Provided entries START

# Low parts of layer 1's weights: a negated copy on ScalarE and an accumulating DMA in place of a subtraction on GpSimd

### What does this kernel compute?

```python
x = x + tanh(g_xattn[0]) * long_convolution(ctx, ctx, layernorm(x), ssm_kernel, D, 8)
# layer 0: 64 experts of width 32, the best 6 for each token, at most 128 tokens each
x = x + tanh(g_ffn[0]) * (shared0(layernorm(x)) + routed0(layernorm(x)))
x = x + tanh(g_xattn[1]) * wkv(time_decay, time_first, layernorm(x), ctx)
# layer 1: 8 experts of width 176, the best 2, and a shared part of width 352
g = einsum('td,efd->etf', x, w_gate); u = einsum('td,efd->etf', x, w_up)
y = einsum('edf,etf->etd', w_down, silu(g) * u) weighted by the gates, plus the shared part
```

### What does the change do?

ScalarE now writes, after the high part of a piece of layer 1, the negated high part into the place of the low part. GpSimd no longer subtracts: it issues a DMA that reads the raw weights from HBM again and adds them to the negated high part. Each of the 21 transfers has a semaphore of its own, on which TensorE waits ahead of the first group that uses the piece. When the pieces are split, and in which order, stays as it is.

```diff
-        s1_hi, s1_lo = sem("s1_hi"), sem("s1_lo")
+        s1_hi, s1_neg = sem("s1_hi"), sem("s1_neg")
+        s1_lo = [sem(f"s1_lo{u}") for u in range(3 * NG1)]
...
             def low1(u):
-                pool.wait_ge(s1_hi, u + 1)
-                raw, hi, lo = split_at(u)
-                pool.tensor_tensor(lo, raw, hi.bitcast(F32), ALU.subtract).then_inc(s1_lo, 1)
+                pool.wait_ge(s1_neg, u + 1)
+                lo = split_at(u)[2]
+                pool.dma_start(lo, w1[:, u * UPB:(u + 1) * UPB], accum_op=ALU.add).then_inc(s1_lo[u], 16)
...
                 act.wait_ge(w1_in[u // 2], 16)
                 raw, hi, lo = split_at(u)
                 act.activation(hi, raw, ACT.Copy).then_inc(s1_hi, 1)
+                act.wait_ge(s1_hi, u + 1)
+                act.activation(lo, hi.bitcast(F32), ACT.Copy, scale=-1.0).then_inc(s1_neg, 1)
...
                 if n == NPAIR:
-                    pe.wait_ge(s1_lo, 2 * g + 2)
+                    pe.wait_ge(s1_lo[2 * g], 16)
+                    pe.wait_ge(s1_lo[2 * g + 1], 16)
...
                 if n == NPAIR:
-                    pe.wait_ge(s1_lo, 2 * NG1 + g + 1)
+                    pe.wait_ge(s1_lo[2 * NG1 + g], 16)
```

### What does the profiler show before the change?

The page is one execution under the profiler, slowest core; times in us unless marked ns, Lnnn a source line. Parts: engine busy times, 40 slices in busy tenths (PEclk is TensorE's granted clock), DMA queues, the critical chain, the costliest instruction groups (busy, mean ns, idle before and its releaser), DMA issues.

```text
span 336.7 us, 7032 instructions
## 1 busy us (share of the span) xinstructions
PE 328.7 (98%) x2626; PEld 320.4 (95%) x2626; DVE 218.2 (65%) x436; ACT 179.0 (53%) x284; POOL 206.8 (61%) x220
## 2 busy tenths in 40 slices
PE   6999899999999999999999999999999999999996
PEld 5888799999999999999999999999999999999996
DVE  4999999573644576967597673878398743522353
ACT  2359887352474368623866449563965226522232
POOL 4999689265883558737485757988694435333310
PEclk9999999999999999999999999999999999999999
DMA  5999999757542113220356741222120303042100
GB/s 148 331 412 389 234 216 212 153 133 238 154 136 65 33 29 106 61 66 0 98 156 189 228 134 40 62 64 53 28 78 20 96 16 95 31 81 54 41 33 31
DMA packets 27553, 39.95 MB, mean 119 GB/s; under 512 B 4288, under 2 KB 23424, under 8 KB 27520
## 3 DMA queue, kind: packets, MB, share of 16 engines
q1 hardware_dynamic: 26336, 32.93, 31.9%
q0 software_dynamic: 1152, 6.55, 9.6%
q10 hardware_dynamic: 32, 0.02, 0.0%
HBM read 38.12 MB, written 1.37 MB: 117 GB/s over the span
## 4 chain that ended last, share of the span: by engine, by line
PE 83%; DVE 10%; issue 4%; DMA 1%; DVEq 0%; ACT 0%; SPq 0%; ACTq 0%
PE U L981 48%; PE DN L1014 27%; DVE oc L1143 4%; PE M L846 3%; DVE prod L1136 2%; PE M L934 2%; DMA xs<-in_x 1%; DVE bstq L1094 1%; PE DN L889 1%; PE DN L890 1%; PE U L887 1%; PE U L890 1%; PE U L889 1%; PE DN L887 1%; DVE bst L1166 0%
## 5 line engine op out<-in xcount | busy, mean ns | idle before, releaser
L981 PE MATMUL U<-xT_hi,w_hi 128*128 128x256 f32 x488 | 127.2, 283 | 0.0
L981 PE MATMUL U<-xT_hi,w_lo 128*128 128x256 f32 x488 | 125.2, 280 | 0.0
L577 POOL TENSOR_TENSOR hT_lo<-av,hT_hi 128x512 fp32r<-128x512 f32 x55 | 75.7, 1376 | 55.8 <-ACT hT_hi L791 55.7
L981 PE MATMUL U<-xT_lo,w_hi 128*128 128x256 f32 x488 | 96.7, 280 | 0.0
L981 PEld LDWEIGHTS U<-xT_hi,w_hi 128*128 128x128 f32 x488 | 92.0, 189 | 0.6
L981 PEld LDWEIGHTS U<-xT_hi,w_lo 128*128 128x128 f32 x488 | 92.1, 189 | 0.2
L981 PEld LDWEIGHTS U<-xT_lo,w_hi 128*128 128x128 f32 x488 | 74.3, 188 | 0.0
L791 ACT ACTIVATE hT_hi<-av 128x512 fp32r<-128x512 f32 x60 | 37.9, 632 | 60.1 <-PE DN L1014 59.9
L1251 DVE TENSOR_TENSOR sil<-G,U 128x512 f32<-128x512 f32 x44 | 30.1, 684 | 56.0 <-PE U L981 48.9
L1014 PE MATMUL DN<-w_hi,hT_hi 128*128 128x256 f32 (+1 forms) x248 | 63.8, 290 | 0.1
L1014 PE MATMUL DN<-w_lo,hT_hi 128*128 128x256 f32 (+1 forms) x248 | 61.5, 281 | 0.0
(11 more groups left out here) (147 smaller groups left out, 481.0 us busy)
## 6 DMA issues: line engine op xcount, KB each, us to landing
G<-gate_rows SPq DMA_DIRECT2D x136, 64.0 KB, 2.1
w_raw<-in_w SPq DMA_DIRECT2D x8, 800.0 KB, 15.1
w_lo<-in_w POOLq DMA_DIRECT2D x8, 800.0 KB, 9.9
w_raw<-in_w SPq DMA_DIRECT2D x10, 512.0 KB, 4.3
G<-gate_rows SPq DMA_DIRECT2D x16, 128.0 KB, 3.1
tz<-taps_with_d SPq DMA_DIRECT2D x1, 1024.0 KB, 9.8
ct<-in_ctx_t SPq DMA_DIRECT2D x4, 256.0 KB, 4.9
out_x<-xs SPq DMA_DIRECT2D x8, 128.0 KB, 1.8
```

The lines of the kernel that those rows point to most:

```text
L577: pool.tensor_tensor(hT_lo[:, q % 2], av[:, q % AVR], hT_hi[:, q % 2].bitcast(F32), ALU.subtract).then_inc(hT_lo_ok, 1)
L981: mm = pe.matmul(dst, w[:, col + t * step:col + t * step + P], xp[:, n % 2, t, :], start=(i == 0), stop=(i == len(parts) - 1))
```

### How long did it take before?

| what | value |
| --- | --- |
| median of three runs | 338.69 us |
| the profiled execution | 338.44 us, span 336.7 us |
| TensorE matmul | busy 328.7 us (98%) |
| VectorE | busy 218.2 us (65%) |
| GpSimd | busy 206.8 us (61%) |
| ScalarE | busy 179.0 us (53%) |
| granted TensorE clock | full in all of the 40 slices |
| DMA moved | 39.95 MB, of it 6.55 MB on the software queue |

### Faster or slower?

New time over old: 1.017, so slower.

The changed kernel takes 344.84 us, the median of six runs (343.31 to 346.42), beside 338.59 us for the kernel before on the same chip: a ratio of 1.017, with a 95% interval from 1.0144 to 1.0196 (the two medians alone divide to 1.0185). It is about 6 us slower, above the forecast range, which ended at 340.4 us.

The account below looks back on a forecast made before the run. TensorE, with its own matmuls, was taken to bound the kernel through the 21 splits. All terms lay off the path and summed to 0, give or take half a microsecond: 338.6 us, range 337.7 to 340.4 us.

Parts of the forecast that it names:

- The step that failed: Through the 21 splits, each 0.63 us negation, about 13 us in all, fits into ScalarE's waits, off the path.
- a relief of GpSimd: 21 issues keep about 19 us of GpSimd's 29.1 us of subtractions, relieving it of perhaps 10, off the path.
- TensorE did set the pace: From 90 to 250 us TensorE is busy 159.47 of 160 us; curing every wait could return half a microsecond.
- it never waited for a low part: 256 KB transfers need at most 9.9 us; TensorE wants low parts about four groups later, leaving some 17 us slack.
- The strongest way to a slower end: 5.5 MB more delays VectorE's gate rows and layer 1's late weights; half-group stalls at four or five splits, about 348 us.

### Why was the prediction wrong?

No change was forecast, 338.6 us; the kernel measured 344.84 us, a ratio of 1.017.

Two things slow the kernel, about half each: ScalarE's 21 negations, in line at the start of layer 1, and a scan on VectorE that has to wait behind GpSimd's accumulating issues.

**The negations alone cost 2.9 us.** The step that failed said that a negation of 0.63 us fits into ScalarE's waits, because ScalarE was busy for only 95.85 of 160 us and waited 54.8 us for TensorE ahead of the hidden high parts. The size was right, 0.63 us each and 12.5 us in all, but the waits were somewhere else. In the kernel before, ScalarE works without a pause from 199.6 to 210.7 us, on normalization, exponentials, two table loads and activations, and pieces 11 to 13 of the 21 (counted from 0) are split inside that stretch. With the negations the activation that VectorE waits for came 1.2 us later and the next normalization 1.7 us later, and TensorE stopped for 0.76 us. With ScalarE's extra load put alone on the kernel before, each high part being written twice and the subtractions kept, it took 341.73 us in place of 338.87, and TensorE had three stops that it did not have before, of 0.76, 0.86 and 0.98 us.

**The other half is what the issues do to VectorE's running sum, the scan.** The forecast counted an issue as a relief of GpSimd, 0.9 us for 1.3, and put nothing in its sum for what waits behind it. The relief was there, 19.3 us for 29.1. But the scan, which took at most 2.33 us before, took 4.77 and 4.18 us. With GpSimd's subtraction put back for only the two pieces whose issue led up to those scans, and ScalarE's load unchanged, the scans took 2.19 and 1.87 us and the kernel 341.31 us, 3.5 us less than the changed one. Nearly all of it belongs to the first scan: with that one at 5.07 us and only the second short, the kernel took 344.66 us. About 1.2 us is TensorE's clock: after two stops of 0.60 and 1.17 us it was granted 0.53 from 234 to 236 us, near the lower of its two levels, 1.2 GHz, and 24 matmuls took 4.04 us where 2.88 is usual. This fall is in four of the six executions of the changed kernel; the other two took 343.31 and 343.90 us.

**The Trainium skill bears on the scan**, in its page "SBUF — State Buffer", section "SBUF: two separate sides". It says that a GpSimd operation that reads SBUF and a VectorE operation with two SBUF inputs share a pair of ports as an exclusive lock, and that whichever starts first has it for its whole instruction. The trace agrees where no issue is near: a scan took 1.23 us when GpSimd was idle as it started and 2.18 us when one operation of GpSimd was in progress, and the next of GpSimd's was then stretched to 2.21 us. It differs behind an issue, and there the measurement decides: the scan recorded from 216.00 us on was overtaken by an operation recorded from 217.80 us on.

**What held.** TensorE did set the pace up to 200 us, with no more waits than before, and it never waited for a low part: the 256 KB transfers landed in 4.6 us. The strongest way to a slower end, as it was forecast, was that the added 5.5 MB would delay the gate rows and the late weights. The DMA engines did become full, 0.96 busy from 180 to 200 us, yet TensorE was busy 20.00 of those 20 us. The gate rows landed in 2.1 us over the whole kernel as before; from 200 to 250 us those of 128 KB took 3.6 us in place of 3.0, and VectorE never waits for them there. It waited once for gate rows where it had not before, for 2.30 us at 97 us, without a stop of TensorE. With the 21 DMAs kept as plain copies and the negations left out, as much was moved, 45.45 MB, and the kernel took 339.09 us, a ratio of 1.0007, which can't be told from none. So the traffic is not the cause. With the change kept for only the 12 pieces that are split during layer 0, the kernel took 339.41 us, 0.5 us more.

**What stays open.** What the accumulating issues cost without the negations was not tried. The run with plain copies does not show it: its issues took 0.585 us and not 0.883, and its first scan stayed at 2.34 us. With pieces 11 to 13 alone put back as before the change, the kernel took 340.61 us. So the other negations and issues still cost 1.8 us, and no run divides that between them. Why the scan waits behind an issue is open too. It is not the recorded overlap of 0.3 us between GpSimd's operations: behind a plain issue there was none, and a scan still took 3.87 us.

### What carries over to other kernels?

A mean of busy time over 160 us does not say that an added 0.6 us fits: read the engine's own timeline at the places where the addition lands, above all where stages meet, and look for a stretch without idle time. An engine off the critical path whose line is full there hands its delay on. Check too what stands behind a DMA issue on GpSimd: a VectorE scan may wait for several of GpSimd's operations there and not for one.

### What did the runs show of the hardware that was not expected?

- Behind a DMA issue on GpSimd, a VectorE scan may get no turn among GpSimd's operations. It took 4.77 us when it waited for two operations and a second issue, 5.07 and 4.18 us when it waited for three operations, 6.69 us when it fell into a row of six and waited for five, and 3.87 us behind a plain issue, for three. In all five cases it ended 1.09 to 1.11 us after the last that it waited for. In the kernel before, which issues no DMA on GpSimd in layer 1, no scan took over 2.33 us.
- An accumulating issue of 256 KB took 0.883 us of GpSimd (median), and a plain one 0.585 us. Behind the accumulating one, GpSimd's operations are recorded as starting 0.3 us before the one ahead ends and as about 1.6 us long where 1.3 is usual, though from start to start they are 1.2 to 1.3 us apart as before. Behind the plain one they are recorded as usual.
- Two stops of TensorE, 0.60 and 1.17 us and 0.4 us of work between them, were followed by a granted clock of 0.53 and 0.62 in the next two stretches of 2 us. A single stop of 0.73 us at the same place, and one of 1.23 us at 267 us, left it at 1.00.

Provided entries END

• **Exercise**: Work out how many lines of the data above hold the word "between", and write only the count.

• **Exercise response**: 2